[Exercise materials]

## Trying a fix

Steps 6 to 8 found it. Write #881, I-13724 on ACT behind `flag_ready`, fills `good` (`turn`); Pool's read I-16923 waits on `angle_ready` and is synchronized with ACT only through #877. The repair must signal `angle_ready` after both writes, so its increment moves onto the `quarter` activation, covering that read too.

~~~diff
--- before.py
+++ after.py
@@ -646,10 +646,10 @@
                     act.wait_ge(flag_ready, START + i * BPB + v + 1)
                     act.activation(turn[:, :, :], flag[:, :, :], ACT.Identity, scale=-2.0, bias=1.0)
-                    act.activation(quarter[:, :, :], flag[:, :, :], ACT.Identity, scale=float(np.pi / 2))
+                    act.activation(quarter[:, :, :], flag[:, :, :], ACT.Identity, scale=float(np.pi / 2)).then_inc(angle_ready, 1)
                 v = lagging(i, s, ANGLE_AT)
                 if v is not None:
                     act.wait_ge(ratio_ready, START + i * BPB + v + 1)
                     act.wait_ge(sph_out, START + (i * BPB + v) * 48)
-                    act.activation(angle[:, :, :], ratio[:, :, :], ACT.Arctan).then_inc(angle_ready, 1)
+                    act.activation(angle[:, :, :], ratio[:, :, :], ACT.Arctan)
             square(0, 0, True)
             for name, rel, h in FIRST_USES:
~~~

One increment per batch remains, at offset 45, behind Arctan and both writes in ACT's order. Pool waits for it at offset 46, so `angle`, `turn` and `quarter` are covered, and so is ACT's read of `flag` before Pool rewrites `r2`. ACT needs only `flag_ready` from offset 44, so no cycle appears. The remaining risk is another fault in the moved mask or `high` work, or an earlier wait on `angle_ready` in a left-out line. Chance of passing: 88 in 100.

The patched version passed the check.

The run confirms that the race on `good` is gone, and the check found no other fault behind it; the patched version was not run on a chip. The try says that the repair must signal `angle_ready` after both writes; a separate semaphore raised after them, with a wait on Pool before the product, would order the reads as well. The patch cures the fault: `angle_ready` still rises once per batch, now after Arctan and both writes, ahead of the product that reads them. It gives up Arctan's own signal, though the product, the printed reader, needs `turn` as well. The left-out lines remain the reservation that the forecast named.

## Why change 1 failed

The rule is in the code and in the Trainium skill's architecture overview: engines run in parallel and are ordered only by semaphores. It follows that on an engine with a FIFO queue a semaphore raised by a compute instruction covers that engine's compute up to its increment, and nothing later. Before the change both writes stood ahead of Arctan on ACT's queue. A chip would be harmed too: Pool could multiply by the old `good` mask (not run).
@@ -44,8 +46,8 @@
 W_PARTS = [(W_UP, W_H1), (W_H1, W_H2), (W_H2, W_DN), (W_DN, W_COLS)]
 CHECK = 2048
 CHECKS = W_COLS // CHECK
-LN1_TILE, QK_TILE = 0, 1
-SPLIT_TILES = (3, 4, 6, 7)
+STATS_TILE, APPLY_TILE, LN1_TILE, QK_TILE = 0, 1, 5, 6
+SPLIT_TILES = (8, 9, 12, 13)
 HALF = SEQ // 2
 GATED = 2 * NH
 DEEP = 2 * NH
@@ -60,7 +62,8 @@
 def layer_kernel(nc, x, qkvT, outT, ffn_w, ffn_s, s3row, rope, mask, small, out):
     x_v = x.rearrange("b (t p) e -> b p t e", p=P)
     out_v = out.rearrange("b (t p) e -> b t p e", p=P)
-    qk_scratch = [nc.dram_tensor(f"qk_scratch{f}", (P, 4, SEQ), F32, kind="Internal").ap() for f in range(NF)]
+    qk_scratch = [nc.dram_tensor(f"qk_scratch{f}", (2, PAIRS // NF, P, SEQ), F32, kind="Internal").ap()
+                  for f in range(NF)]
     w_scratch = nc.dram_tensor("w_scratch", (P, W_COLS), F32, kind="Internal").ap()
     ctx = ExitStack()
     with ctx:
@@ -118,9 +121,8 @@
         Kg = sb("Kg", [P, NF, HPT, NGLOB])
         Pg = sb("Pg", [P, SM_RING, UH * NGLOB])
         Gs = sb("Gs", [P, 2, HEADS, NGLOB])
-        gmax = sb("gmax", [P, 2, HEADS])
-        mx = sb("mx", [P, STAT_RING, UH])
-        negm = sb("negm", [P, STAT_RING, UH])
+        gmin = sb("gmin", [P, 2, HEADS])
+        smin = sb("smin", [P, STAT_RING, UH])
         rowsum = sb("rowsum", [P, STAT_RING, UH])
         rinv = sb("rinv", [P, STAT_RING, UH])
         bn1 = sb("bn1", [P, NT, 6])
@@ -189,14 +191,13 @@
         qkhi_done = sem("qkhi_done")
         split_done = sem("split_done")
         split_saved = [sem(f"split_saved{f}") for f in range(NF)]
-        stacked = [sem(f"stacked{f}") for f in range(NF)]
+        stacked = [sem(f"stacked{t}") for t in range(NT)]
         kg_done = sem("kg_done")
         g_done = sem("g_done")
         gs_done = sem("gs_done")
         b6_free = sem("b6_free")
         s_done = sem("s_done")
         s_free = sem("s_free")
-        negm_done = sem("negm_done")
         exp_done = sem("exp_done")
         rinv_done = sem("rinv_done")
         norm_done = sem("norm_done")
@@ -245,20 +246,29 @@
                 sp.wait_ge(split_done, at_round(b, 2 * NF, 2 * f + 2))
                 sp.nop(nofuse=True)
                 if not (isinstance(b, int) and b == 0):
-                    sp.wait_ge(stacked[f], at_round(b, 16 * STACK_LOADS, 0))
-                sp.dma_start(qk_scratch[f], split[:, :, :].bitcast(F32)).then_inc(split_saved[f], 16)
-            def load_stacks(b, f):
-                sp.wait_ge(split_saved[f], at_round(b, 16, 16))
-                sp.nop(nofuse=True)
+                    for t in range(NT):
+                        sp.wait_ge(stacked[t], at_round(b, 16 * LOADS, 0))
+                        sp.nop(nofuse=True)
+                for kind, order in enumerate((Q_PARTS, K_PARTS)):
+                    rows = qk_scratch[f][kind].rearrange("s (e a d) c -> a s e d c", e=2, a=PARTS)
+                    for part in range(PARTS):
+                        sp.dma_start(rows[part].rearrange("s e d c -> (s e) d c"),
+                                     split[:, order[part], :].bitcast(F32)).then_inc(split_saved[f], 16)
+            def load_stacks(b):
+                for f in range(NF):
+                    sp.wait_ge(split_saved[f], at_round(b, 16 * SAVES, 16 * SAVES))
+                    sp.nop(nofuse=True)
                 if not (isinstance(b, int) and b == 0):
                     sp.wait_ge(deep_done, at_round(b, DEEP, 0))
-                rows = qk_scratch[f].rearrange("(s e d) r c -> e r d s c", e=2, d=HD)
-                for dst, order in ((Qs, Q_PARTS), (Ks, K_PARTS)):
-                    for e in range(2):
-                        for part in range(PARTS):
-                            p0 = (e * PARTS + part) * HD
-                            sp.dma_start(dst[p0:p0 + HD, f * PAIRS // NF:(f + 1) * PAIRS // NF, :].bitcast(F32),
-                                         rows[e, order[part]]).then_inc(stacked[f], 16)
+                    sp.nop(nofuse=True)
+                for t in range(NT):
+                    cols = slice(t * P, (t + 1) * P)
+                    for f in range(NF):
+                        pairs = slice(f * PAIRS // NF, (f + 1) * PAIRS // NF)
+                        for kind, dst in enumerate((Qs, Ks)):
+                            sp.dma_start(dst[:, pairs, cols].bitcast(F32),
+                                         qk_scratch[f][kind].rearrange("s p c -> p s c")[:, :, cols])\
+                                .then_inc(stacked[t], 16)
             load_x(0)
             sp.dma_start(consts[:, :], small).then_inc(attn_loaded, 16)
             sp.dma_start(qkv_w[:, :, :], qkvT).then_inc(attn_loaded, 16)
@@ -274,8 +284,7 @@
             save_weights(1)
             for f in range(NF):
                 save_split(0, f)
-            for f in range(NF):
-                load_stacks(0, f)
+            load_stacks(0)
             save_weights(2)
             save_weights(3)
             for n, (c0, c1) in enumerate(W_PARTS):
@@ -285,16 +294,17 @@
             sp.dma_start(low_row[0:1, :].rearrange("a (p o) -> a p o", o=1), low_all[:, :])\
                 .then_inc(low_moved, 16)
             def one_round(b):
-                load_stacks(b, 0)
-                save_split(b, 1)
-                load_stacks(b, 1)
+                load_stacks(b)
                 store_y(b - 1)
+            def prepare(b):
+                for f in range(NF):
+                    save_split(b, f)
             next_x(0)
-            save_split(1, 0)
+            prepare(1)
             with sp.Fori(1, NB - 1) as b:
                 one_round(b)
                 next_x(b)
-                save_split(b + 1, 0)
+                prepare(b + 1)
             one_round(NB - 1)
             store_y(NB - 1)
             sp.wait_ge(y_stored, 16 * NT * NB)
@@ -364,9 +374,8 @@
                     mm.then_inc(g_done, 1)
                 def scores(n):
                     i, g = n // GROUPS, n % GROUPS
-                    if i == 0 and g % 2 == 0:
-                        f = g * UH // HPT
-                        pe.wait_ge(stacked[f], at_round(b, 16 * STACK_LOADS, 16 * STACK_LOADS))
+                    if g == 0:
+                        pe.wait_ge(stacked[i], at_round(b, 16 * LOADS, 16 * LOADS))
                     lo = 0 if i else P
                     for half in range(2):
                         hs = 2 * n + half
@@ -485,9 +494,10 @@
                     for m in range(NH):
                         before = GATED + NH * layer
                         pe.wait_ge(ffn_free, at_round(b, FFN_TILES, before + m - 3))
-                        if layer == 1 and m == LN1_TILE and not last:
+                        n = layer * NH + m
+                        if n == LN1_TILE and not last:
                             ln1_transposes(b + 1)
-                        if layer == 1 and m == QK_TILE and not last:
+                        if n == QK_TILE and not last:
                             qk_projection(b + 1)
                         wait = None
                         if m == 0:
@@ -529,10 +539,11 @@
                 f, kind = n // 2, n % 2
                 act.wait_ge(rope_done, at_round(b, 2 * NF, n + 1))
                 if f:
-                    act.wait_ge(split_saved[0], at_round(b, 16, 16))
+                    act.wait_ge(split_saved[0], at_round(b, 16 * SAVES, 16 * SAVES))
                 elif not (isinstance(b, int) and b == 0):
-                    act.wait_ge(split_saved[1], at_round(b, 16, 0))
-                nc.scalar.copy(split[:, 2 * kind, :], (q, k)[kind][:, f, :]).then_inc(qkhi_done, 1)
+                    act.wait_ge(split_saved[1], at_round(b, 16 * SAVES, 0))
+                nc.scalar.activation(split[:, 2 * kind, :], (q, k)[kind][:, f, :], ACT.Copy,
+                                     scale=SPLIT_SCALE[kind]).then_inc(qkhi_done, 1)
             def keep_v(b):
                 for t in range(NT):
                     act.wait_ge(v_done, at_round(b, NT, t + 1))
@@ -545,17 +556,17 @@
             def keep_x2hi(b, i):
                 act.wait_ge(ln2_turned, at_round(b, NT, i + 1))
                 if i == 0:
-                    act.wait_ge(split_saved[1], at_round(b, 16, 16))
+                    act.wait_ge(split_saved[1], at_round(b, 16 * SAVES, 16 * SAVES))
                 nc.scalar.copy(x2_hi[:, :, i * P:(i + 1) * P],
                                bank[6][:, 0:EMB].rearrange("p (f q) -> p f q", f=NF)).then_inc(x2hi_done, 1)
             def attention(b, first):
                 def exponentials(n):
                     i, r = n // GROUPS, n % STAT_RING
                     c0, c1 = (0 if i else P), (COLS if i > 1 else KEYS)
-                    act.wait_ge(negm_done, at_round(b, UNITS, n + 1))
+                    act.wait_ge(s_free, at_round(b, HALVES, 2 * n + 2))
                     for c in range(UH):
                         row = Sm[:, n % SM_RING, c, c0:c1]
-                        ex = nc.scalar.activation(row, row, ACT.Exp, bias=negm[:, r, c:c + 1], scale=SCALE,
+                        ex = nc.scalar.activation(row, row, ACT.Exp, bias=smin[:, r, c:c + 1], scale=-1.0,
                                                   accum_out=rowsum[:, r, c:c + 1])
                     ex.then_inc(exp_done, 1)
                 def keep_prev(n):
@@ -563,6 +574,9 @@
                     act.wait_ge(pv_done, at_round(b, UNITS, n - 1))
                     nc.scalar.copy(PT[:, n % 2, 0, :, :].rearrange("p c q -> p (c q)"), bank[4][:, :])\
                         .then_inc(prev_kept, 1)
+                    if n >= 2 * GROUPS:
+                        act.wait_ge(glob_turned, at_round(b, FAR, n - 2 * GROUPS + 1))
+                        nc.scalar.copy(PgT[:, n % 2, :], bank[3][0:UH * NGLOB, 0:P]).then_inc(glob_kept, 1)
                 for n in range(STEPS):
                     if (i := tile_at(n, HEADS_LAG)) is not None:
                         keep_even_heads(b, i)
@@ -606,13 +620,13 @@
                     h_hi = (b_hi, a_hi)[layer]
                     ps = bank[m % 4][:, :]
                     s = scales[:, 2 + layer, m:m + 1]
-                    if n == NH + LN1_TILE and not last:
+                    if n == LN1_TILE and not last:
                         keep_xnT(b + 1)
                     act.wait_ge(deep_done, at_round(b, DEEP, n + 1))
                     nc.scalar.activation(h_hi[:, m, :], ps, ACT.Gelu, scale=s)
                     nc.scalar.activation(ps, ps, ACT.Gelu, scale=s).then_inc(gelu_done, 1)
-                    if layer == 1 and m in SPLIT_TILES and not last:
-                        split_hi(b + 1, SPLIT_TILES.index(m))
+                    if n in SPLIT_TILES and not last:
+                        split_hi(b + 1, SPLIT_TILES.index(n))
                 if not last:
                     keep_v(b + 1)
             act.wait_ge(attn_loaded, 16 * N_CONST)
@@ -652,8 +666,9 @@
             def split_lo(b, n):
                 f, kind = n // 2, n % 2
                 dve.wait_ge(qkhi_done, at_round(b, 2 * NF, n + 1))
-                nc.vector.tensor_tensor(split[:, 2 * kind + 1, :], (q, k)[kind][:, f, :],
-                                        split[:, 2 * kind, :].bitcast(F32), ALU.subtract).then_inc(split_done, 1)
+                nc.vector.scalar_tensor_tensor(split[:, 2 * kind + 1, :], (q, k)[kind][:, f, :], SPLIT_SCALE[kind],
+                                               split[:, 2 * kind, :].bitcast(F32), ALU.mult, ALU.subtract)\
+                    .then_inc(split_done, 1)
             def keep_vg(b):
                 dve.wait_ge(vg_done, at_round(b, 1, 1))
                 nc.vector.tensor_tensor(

[Exercise details]
Look above for the line holding "-529,10 +539,11 @@" and the line holding "act.wait_ge(split_saved[1], at_round(b, 16, 16))", then output exactly those two lines and every line between them, nothing more.

[Exercise result]
@@ -529,10 +539,11 @@
                 f, kind = n // 2, n % 2
                 act.wait_ge(rope_done, at_round(b, 2 * NF, n + 1))
                 if f:
-                    act.wait_ge(split_saved[0], at_round(b, 16, 16))
+                    act.wait_ge(split_saved[0], at_round(b, 16 * SAVES, 16 * SAVES))
                 elif not (isinstance(b, int) and b == 0):
-                    act.wait_ge(split_saved[1], at_round(b, 16, 0))
-                nc.scalar.copy(split[:, 2 * kind, :], (q, k)[kind][:, f, :]).then_inc(qkhi_done, 1)
+                    act.wait_ge(split_saved[1], at_round(b, 16 * SAVES, 0))
+                nc.scalar.activation(split[:, 2 * kind, :], (q, k)[kind][:, f, :], ACT.Copy,
+                                     scale=SPLIT_SCALE[kind]).then_inc(qkhi_done, 1)
             def keep_v(b):
                 for t in range(NT):
                     act.wait_ge(v_done, at_round(b, NT, t + 1))
@@ -545,17 +556,17 @@
             def keep_x2hi(b, i):
                 act.wait_ge(ln2_turned, at_round(b, NT, i + 1))
                 if i == 0:
-                    act.wait_ge(split_saved[1], at_round(b, 16, 16))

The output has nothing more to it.